Saturday, April 28, 2007

Sometimes, if it is really hot and still outside, didimoni takes an afternoon nap. The halud-jirey-amsotto smell clings to her, and if it is after-shower, mysore sandal soap wafts in as well. The cotton saree is neatly tucked all about, as she snores gently with her hands splayed wide. Arm skin sags, and makes a nice, soft place to tickle, if I am bored.
And if mindfuck happens, and I tiptoe in to snatch a cuddle, she always knows. Opens her eyes a teeny bit, and I go and curl up besides. Face down on the soft arm-skin. A toothless half-grin later, she drowsily retrieves her arm and starts whispering

‘Megh mulukey, jhapsa raatey, ramdhonuker abchhayate…’

I turn over, and go to sleep. And if luck permits, dream of random boys climbing over clouds.

Tuesday, April 24, 2007

Okay, ahem..disclaimer.
The last post was NOT about me going bonkers or me having a drug overdose or me wallowing in self-pity.
It was loneliness. And about somebody passing away. And certain other stuff which do not include the ones mentioned above.
On second thoughts, I was rash. And a tad hurried. The last post was DEFINITELY not blog-worthy. More of a private-journal-entry perhaps.
But it felt nice, this. I didn’t know so many people cared. :)
Anyways..

On other things,
My body clock has finally kicked the bucket and gone for a long overdue, all-expenses paid trip to Hawaii. Or so it seems. These days, 4 in the morning is the regular time for going to sleep. And eyelids don’t open until 10. It was enjoyable, in the beginning. The drip-drip-drip of the tap, the Isaac Asimovs, the rats scurrying by, the chocolate biscuits at night and the drip-drip again. But now-a-days, it sucks. Enough of it already. Sweaty, sleepy, cranky and with a sour taste in the mouth. Definitely not the way to be at 11 every morning.
However, this is where I roam about every night, when sleep refuses to come..

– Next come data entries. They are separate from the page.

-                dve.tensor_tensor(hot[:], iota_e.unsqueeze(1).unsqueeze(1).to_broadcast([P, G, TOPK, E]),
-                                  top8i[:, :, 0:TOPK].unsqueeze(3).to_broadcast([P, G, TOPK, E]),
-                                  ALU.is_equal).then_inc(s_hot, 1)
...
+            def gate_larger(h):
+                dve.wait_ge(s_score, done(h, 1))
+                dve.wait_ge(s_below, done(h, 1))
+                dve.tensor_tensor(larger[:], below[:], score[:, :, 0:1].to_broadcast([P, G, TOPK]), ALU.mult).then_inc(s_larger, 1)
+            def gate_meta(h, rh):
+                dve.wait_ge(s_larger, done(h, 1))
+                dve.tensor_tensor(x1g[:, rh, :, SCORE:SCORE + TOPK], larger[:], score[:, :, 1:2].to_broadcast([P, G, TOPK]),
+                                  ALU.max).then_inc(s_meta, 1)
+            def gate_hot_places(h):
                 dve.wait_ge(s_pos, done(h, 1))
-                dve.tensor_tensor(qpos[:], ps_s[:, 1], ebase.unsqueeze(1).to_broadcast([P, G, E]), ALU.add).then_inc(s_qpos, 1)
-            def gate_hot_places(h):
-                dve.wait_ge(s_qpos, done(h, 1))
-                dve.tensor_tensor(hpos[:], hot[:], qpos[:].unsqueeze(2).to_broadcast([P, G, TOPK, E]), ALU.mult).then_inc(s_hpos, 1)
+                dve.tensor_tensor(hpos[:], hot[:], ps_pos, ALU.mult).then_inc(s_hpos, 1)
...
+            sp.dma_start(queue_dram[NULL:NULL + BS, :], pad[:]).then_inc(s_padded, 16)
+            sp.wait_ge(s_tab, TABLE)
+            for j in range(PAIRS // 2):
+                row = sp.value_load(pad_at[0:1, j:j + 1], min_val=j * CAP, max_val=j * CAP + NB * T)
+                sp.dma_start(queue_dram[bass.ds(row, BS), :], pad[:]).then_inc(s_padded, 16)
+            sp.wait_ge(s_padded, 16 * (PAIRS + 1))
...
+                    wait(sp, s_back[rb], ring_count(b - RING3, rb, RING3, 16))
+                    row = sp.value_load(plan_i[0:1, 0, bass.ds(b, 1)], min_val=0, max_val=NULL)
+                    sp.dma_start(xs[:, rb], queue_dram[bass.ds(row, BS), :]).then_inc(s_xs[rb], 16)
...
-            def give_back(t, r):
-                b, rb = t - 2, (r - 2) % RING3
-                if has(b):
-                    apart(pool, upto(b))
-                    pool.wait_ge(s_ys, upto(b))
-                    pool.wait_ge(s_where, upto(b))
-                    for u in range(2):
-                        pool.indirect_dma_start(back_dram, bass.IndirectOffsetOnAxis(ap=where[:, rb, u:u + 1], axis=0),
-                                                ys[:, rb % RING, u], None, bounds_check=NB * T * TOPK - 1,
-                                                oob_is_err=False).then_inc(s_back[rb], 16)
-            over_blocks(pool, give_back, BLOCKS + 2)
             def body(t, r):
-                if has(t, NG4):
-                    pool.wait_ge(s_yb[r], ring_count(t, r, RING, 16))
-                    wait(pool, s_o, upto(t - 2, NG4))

On moon day the dream king gave an audience to five small children who had traveled a long way, seeking their lost mother. He met them in a hall filled with scarecrows who whispered among themselves in the voices of the stars of the silent screen.
Dancing salamanders brought the children silver plates piled with exotic ice creams of various flavours, and with fruits they had never seen before and would never see again….although they would dream of them in rare occasions, until they died.
Gravely the lord of dreams listened to each child plead and beg, and then at the end, he drew a door in the air with his finger, and the children walked through it, into the rest of their story.
And on moon day he arbitrated in a dispute between the knight of clouds and the body politic. He awarded the magic lantern show to the knight of clouds, although he permitted the body politic to retain custody of the six screaming stones and the snows of yesterday.
He walked from his castle to the dreams of a small boy in Hong Kong. He remained there for some minutes, observing quietly. Then he left.
He ate in the dream of the head-chef in the best hotel in Sri Lanka, a dream of a certain meal described to the chef by his grandfather. The meal consisted of almost fifty separate courses, and over two hundred dishes. The king of dreams tasted sparingly of a vegetable dish, and a little plain rice, and was contented by the perfection of each.
He had been asked to permit the sending of a dream of warning to a teenaged girl in South Africa. With this dream to drive her, the girl would grow up to take charge of her country, to unite all the dividing factions. Without it, she would become a nurse.
He came to his own decision, and relayed it to the Tribal Gods from whom the request had come. His decision brooked no argument, had no appeal.
And then, to conclude the day’s work, he gave an elderly tortoise, alone on her island these past two centuries, a dream of her love, roasted by passing sailors long since, for his rich, green flesh.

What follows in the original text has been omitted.